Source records
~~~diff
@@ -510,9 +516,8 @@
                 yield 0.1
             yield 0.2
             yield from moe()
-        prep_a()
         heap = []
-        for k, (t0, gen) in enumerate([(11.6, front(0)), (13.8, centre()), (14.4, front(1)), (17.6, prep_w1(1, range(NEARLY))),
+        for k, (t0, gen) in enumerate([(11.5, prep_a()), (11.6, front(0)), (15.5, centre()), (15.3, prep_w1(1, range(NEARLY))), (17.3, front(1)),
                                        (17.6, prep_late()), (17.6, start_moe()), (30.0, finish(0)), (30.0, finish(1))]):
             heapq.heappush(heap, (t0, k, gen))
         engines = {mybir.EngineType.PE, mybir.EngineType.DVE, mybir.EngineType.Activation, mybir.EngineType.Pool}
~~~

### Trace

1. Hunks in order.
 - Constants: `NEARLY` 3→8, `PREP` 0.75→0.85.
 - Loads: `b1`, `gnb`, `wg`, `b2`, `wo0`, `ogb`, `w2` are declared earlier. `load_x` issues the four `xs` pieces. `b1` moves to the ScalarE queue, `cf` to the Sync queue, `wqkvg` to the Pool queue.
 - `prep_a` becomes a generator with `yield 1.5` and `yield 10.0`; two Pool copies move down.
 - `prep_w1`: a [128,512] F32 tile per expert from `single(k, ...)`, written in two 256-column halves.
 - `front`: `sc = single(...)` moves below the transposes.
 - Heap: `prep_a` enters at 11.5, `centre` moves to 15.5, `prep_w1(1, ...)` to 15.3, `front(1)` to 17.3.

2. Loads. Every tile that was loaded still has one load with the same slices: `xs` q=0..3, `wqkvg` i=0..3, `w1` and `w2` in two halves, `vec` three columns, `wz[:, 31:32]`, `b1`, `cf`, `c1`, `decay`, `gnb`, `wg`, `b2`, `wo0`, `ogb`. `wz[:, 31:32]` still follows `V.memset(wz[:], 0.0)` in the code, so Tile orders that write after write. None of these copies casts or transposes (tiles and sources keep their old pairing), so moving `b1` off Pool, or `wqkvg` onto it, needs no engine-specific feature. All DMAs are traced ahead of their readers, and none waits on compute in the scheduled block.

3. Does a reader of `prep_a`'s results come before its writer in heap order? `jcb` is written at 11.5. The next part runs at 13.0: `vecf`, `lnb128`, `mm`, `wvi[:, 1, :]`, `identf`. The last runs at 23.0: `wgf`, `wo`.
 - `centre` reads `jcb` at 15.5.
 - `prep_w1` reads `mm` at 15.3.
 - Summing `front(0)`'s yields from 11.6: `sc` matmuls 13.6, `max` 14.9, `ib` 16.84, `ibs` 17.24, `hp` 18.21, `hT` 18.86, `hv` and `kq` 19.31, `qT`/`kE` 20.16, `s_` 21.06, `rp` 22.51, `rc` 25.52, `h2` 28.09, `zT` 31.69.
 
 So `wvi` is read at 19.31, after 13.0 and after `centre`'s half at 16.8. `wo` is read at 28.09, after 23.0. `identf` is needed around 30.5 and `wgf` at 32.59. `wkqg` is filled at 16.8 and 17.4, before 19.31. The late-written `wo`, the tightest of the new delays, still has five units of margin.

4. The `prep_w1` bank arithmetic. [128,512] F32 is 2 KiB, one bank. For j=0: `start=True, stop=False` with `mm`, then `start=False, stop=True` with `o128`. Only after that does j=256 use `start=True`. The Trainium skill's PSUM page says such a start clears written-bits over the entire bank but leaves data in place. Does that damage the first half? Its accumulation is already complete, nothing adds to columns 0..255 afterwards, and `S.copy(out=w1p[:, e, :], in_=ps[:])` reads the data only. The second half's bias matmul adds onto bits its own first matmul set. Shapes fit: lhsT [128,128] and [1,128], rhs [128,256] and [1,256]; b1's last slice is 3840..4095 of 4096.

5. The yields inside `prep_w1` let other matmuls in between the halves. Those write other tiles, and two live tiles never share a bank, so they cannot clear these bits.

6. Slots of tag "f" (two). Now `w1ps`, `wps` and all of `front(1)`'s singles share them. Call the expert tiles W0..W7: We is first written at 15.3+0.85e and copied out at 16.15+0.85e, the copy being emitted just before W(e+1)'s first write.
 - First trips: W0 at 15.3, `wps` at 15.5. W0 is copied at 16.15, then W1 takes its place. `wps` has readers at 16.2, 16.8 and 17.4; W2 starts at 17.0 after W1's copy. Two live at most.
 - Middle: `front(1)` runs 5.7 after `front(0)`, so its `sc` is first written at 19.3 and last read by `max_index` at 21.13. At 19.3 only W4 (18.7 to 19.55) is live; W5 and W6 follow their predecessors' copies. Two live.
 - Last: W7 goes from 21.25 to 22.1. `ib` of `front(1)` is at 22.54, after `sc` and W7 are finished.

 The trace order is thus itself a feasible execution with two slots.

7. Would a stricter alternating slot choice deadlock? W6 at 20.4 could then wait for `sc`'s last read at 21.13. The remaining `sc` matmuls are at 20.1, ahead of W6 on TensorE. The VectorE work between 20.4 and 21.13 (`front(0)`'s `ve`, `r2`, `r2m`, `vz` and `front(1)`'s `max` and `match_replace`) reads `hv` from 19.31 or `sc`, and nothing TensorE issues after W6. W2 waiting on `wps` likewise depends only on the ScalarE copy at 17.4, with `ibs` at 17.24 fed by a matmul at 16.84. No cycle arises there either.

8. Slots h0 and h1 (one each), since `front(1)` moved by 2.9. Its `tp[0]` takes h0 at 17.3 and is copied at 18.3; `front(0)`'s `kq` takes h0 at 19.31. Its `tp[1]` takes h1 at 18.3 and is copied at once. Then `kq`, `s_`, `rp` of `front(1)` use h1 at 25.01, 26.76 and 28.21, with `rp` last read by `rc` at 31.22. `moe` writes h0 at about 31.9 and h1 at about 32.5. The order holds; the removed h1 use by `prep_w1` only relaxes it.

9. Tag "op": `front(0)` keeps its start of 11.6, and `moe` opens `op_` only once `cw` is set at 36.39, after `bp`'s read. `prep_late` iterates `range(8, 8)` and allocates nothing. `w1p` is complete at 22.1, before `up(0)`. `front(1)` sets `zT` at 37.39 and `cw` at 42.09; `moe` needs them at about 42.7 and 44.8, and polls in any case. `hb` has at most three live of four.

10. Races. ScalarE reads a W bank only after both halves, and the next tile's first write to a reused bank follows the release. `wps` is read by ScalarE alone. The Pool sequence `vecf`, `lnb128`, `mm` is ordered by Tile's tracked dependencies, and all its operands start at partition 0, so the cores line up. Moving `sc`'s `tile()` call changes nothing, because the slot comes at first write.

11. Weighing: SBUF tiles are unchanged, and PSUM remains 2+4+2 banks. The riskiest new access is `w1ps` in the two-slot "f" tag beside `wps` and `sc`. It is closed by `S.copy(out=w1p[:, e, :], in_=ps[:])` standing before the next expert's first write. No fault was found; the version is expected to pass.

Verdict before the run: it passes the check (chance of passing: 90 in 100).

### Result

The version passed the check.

_Action item_
Reproduce, exactly as they stand in the data above, the lines from the one that holds "copies. Two live." to the one that holds "The trace order", inclusive.

_Answer space_
 - Middle: `front(1)` runs 5.7 after `front(0)`, so its `sc` is first written at 19.3 and last read by `max_index` at 21.13. At 19.3 only W4 (18.7 to 19.55) is live; W5 and W6 follow their predecessors' copies. Two live.
 - Last: W7 goes from 21.25 to 22.1. `ib` of `front(1)` is at 22.54, after `sc` and W7 are finished.

 The trace order is thus itself a feasible execution with two slots.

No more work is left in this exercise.